Platform AI: What Your Cloud Already Offers
The Platform AI Premise
Cloud providers have embedded AI capabilities directly into their services. AWS has done this across CloudWatch, Cost Explorer, CodeGuru, DevOps Guru, and Q Developer. These are not integrations you build — they're features you enable.
The premise is compelling: AI that already understands your cloud infrastructure, trained on millions of AWS deployments, available at a click.
The reality is more nuanced.
AWS AI Services Relevant to DevOps Operations
CloudWatch Anomaly Detection
CloudWatch can learn what "normal" looks like for a metric — CPU utilization, request latency, error rates — and alert when the observed value deviates significantly from the expected band.
What it does well:
- Eliminates static threshold management (no more "alert if CPU > 80%")

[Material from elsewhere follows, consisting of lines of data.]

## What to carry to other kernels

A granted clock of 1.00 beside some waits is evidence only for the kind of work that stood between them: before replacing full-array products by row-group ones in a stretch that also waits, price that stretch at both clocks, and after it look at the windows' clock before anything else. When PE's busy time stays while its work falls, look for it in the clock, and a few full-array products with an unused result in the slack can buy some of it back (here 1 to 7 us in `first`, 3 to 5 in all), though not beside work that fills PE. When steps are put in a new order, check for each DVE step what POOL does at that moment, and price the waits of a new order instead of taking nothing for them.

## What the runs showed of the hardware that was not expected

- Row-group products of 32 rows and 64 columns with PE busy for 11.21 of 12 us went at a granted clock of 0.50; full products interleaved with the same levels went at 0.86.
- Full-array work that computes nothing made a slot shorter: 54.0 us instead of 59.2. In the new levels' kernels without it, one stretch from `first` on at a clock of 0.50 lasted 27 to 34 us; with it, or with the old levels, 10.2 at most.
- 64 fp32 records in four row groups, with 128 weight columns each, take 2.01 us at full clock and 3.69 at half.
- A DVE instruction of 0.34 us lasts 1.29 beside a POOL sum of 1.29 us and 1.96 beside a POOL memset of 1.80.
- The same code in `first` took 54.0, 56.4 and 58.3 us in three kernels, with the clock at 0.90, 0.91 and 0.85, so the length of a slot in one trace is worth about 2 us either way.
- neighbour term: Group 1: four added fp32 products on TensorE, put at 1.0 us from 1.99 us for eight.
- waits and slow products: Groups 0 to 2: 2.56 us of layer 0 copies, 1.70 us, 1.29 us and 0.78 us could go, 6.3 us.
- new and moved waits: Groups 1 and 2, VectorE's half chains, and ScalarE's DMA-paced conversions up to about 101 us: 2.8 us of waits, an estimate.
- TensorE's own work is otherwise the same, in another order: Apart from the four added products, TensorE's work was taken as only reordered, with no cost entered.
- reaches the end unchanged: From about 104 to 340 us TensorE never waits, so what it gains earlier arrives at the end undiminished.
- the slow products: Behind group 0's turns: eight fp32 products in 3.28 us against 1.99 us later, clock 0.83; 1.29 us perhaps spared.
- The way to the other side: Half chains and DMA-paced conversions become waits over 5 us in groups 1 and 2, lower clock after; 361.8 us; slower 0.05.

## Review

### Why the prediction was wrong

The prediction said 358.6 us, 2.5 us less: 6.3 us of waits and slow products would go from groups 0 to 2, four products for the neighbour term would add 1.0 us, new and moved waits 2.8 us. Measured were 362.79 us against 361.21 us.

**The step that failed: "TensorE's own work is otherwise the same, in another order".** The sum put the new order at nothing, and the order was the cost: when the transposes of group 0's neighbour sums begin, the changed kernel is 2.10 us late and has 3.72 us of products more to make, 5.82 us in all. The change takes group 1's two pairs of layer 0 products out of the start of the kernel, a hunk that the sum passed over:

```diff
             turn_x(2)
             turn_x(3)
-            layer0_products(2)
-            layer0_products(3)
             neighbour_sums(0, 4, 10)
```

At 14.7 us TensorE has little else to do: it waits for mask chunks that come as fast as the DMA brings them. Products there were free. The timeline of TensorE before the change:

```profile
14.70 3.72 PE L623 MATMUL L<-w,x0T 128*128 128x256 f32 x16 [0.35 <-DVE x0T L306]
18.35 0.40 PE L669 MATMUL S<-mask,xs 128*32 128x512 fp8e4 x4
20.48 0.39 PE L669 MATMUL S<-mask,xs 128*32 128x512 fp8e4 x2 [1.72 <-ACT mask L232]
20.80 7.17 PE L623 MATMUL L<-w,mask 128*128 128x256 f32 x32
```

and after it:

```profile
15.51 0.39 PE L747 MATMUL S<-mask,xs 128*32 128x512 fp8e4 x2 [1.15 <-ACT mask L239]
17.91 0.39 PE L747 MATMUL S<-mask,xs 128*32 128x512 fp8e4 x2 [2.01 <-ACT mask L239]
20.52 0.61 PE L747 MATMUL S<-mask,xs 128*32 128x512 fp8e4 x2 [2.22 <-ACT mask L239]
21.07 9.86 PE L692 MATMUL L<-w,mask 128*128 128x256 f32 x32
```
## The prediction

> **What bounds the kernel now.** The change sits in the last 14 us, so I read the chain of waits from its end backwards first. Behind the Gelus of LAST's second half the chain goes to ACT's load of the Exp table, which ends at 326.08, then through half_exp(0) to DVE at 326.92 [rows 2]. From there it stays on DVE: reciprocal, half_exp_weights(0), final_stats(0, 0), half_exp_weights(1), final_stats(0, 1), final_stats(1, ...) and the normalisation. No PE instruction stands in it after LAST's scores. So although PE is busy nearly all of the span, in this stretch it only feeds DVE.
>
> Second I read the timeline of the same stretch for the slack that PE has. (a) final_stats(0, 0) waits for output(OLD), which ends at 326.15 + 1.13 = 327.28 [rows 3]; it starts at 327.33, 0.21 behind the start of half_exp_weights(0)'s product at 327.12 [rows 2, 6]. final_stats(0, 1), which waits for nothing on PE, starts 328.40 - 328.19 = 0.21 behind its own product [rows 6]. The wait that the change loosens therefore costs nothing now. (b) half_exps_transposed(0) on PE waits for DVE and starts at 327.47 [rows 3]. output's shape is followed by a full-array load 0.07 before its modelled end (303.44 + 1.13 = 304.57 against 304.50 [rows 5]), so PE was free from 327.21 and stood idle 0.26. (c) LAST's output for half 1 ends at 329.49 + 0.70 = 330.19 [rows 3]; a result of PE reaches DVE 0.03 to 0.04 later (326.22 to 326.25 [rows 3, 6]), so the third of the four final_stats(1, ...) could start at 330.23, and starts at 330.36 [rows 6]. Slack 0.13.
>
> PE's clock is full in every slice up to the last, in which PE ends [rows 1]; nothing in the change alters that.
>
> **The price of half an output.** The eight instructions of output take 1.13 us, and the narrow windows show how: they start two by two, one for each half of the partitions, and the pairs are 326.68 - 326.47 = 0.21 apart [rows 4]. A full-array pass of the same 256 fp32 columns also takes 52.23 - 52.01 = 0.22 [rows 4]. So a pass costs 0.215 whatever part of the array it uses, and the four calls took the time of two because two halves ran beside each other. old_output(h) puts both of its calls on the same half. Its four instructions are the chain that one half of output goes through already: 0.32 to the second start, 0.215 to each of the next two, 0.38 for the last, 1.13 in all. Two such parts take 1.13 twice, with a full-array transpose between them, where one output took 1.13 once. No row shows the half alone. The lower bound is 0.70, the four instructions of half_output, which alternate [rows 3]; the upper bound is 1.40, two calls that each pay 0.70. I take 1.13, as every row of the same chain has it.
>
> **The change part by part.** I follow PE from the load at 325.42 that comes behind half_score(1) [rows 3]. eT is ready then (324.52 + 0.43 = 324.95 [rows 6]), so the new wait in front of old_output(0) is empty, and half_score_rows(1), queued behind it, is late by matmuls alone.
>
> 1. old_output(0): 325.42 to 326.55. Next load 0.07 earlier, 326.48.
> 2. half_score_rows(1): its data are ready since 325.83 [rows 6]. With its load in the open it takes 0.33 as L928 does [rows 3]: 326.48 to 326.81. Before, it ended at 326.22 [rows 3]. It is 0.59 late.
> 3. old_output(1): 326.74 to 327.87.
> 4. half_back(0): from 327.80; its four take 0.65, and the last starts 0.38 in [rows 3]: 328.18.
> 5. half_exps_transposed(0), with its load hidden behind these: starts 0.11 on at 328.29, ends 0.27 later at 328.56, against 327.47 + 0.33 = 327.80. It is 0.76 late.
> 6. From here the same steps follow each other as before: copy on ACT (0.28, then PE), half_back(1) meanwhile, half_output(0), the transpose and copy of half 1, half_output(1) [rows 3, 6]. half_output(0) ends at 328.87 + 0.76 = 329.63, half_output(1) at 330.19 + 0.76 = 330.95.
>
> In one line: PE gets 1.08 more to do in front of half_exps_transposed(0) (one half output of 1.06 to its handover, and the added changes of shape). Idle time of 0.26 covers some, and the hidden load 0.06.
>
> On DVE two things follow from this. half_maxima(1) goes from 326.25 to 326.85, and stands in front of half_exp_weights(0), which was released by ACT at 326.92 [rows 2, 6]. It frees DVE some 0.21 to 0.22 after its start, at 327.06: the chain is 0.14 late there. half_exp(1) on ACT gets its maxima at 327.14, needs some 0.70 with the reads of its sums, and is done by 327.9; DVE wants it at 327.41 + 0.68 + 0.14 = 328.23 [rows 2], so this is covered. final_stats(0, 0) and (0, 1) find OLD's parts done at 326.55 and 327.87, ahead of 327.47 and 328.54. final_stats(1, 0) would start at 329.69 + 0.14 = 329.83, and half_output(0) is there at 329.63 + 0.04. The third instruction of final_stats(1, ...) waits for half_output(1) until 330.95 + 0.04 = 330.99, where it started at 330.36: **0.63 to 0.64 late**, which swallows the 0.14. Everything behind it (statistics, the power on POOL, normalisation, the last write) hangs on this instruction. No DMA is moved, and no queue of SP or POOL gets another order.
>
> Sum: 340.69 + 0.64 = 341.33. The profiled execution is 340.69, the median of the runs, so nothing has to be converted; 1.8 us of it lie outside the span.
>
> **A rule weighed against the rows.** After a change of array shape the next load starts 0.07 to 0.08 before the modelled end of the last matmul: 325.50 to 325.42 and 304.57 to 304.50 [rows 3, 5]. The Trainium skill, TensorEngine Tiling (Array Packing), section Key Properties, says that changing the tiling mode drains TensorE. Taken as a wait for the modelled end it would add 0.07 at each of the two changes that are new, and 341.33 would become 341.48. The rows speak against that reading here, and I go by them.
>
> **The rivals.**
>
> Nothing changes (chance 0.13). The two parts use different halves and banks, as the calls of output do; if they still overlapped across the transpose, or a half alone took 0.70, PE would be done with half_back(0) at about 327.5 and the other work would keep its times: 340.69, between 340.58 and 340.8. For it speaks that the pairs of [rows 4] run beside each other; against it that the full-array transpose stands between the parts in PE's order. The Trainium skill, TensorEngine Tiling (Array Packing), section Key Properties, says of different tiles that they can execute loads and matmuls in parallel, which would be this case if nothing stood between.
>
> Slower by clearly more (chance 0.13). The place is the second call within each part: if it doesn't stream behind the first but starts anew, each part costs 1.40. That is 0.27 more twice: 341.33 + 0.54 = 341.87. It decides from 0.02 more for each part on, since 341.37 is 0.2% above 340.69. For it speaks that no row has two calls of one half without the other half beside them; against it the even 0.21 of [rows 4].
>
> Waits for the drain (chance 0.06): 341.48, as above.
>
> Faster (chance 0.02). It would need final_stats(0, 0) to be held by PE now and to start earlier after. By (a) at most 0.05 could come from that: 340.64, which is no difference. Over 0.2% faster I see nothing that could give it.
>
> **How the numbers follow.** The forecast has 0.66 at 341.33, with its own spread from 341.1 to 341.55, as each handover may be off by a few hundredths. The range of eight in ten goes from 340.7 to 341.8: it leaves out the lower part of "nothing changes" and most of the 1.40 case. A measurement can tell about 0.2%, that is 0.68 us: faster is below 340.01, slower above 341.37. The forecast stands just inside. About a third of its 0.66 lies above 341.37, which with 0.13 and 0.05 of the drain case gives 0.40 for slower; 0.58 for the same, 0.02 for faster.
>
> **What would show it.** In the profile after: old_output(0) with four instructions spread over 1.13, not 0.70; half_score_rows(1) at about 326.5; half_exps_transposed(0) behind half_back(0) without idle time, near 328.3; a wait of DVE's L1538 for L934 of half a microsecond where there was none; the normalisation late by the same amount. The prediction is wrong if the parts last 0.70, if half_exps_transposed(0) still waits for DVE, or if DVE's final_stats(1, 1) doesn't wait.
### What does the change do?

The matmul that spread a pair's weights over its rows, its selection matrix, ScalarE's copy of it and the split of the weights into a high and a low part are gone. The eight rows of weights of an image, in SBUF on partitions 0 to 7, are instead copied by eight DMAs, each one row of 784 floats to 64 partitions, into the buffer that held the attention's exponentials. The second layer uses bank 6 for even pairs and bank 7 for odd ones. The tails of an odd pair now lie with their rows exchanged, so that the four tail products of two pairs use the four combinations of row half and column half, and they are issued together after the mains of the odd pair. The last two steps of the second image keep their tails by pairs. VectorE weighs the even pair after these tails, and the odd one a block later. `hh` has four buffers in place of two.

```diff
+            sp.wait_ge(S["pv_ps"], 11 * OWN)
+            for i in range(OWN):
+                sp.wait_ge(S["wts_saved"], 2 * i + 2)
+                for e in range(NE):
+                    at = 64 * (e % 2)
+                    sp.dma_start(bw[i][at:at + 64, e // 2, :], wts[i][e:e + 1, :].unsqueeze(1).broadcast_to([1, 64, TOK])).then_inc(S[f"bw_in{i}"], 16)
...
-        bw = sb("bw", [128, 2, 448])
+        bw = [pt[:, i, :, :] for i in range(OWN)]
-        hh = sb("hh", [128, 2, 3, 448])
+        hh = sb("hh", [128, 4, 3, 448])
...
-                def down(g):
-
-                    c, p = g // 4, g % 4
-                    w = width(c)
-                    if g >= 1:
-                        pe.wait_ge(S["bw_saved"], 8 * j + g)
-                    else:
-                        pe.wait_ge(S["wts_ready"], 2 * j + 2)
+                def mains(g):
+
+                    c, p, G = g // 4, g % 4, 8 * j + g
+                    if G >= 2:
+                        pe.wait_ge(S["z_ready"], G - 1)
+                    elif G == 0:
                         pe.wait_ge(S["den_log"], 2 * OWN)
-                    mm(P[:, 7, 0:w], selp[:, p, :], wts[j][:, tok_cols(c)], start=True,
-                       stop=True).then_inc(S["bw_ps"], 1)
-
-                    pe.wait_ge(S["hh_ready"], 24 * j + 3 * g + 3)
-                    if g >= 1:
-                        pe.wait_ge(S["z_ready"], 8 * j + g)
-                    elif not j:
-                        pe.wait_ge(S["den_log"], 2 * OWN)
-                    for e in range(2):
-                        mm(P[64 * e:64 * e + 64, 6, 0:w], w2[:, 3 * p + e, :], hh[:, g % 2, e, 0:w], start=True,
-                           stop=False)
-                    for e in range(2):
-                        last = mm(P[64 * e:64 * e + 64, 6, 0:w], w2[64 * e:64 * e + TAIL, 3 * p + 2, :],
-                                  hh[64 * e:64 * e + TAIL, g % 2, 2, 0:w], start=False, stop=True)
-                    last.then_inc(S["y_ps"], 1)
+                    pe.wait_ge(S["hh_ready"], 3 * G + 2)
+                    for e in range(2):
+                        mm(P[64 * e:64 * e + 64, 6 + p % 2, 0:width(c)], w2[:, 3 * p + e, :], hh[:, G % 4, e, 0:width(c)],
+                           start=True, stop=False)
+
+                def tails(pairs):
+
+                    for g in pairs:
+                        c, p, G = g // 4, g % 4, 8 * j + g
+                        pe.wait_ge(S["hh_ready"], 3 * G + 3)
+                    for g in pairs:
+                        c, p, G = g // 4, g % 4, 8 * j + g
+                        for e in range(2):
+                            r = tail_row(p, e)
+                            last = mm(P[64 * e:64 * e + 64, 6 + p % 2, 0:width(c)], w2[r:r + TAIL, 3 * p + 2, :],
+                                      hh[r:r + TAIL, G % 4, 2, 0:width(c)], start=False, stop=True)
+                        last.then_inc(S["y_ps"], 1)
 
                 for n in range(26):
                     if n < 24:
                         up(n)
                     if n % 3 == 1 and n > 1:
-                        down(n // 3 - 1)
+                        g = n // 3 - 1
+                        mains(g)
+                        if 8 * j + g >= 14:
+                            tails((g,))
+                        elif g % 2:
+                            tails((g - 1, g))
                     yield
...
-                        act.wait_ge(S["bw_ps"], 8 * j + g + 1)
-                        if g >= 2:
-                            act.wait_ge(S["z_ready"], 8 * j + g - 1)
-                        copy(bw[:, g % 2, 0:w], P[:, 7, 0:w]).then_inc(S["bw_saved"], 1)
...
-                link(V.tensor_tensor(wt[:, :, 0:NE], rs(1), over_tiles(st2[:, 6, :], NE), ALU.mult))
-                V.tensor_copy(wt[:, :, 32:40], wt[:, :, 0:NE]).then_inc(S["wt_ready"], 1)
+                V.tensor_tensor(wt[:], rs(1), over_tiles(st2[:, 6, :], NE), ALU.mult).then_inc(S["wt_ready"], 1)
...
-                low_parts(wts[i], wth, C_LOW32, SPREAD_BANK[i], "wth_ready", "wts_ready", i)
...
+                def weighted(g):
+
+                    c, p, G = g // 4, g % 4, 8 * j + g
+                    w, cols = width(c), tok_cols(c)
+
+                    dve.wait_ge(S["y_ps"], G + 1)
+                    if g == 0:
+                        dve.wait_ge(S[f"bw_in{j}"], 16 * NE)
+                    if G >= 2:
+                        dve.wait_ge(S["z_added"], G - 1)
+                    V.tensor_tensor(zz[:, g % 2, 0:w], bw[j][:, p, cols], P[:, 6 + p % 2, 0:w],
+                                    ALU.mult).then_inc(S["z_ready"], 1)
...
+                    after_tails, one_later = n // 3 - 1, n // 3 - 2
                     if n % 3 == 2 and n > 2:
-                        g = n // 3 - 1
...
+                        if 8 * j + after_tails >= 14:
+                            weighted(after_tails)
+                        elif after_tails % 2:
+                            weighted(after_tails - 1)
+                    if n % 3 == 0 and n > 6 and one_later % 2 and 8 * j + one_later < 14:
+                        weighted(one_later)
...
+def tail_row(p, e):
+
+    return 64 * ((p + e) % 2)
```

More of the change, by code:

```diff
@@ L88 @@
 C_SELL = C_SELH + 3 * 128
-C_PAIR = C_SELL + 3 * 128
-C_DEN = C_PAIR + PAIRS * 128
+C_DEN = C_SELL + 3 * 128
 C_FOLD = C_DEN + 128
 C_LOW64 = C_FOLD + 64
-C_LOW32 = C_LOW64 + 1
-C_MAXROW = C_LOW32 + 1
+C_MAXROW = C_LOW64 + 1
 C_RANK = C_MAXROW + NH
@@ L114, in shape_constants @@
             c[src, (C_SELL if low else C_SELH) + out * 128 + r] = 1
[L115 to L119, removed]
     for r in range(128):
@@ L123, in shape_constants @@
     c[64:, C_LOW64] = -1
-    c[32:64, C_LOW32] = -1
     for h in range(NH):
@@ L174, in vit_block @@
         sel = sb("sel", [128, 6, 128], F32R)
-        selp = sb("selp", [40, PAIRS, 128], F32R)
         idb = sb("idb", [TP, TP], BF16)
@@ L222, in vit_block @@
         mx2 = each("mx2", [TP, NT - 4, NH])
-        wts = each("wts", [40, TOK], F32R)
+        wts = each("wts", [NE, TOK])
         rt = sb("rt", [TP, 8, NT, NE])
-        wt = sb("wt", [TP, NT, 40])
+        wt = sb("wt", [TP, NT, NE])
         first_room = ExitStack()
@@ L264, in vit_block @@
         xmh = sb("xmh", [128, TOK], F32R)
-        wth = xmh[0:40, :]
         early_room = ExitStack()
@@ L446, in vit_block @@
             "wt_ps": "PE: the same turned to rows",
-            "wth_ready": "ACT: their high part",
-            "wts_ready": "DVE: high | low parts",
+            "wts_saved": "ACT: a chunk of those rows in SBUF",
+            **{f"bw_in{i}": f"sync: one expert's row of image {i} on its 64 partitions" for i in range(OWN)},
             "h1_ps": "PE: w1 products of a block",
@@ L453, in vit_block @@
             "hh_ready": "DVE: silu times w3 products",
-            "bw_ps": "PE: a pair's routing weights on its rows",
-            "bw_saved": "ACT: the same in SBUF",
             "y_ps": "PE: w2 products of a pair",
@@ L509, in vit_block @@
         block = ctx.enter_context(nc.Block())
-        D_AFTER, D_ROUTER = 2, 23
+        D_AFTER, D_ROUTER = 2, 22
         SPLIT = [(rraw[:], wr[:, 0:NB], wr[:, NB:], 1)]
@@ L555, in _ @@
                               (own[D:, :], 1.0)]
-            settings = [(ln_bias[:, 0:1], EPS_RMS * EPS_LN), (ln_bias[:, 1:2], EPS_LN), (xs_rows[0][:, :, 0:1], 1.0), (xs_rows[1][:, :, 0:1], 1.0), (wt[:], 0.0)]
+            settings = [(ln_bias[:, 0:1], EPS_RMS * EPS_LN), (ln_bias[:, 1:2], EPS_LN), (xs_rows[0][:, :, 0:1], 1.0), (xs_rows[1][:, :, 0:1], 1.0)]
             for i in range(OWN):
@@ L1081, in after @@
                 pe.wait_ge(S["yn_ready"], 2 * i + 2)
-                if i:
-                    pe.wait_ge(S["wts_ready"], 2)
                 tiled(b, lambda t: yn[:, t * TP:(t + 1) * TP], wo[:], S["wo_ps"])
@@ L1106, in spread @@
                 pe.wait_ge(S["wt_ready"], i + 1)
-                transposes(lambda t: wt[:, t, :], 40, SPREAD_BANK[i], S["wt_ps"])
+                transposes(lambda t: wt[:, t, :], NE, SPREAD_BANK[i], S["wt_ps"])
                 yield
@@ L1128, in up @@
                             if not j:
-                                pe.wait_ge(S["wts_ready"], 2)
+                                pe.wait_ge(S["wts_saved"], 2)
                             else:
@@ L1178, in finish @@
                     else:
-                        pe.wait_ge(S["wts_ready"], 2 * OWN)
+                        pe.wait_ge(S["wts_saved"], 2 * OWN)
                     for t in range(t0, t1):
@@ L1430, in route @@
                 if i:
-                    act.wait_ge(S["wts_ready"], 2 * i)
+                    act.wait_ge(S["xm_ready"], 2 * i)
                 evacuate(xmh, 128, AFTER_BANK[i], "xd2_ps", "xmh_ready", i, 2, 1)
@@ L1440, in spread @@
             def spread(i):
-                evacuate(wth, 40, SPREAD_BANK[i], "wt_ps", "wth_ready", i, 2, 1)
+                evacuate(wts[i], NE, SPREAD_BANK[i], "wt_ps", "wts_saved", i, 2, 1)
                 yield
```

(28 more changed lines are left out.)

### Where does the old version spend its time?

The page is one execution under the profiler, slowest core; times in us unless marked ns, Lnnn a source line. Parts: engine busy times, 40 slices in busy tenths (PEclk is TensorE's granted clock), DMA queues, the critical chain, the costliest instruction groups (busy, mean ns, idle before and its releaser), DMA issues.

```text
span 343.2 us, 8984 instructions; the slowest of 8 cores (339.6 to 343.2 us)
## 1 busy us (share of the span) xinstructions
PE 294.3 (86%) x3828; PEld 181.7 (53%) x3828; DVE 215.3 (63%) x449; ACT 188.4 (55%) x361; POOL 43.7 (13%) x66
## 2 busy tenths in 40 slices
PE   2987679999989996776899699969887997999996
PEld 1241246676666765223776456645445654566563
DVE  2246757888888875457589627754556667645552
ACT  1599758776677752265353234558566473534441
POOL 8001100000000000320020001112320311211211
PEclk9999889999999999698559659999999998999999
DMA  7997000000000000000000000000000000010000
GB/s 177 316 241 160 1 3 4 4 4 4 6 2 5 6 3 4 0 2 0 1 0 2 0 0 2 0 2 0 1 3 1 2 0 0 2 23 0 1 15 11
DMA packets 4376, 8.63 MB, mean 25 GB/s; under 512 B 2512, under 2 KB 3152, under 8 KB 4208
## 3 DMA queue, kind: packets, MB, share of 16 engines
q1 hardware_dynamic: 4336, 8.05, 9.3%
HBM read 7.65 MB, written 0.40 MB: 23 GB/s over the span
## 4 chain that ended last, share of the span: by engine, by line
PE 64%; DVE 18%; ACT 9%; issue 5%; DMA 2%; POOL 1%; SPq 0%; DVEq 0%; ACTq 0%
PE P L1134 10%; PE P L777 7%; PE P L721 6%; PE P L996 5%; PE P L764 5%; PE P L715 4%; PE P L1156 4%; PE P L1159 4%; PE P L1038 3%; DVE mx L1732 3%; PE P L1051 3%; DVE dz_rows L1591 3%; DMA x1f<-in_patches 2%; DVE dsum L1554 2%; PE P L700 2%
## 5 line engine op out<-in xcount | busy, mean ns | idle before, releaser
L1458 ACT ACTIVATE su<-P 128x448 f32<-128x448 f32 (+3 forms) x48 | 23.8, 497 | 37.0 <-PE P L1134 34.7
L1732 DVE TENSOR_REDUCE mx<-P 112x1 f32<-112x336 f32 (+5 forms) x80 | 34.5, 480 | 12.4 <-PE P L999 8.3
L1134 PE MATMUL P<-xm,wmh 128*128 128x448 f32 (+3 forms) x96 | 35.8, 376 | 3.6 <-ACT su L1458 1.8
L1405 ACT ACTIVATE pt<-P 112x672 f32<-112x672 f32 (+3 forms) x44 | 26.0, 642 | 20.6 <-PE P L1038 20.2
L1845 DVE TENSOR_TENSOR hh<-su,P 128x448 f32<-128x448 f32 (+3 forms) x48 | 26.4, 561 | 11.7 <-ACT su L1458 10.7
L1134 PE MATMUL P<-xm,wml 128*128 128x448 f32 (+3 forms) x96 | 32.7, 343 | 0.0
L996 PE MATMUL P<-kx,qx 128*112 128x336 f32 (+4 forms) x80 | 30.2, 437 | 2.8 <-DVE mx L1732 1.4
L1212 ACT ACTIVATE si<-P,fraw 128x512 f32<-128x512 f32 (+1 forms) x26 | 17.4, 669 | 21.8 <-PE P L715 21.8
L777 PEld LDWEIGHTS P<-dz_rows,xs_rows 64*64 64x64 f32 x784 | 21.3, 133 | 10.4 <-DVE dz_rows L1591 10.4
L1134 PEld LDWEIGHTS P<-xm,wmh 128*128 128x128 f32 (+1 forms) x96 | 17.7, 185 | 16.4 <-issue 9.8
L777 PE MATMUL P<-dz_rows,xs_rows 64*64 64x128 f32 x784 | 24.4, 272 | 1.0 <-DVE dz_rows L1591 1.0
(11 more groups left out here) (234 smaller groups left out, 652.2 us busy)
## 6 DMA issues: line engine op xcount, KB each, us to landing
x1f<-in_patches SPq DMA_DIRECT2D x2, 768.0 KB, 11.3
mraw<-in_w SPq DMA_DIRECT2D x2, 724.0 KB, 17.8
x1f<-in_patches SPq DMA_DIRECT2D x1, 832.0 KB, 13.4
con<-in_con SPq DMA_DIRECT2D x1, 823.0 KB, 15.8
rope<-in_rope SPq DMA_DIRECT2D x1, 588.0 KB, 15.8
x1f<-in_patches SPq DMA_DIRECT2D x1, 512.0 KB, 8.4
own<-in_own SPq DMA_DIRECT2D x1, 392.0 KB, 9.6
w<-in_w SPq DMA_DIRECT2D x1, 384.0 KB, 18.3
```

- Adapts to weekly and daily patterns automatically
- Works across any CloudWatch metric with enough history (2 weeks minimum)
The ceiling:
- It detects the anomaly. It does not investigate why.
- It cannot cross-reference with your deployment timeline.
- It fires an SNS notification. What happens next is entirely manual.
Cost Explorer
Cost Explorer provides AI-assisted cost analysis: anomaly detection on spending patterns, rightsizing recommendations for EC2 instances, and a natural language query interface.
What it does well:
- Identifies unexpected cost spikes by service and account
- Generates monthly cost forecasts
- Provides instance rightsizing recommendations
The ceiling:
- Recommendations are generic — it doesn't know your team's SLAs, traffic patterns, or capacity planning constraints.
- It can't correlate cost spikes with specific deployments or code changes.
- It doesn't know that your staging environment runs 24/7 because of a configuration drift issue from three months ago.
Amazon Q Developer
Q Developer is an AI code assistant with deep AWS service knowledge. It can explain, generate, and review IaC code (Terraform, CloudFormation, CDK), and perform security vulnerability scans.
What it does well:
- Explains complex Terraform or CDK configurations clearly
- Identifies common security misconfigurations (e.g., overly permissive IAM, missing encryption)
- Generates boilerplate from natural language descriptions
The ceiling:
- It knows AWS services broadly but not your specific architecture.
- It cannot query your live infrastructure state.
- It doesn't know your team's naming conventions, tagging strategies, or approved AMI list.
DevOps Guru
DevOps Guru ingests CloudWatch metrics, CloudTrail events, and Config change history to identify cross-service operational anomalies that individual service alarms might miss.
What it does well:
- Surfaces relationships between issues across services (e.g., "Lambda errors correlate with DynamoDB throttling")
- Detects anomalies before they escalate to incidents
- Integrates with Systems Manager OpsCenter for ticket creation
The ceiling:
- AWS-only — cannot incorporate on-prem, GCP, or third-party observability data.
- Cannot execute remediation actions.
- Does not know your runbooks, escalation procedures, or SLOs.
The Capabilities Matrix
| Feature | Detects | Investigates | Executes | Knows Your Context |
|---|---|---|---|---|
| CloudWatch Anomaly | Yes | No | No | No |
| Cost Explorer | Yes | Partial | No | No |
| Q Developer | N/A (code) | Yes (code) | No | No |
| DevOps Guru | Yes | Partial | No | No |
| Custom Agent | Yes | Yes | Yes | Yes (if you build it) |
The pattern is clear: platform AI is excellent at detection and weak at investigation and action.
The Vendor Lock-In Consideration
Platform AI ties your operational intelligence to a single cloud provider's view of your infrastructure.
If your organization runs workloads on AWS and GCP, your CloudWatch anomaly detection is blind to GCP metrics. If you migrate to Azure, your Cost Explorer history doesn't come with you. If you adopt on-prem Kubernetes, DevOps Guru doesn't help.
Custom agents built with a provider-agnostic framework (like Hermes) can span cloud providers, on-prem systems, and third-party services. The intelligence lives in your domain skills, not in the platform.
Key Insight: The Gap
Platform AI is pre-trained and general-purpose. It was trained on the broad patterns of AWS usage across all customers.
It does not know:
- YOUR infrastructure topology
- YOUR runbooks and escalation procedures
- YOUR team's risk tolerance and decision criteria
- YOUR deployment pipeline and change velocity
- YOUR SLOs and error budgets
This is the gap that custom agents fill. A custom agent carries your context — encoded in SKILL.md files — and uses it every time it analyzes an alarm, reviews a cost report, or investigates a deployment failure.
The capability difference isn't about AI sophistication. It's about context. Platform AI has none of yours. Your agent can have all of it.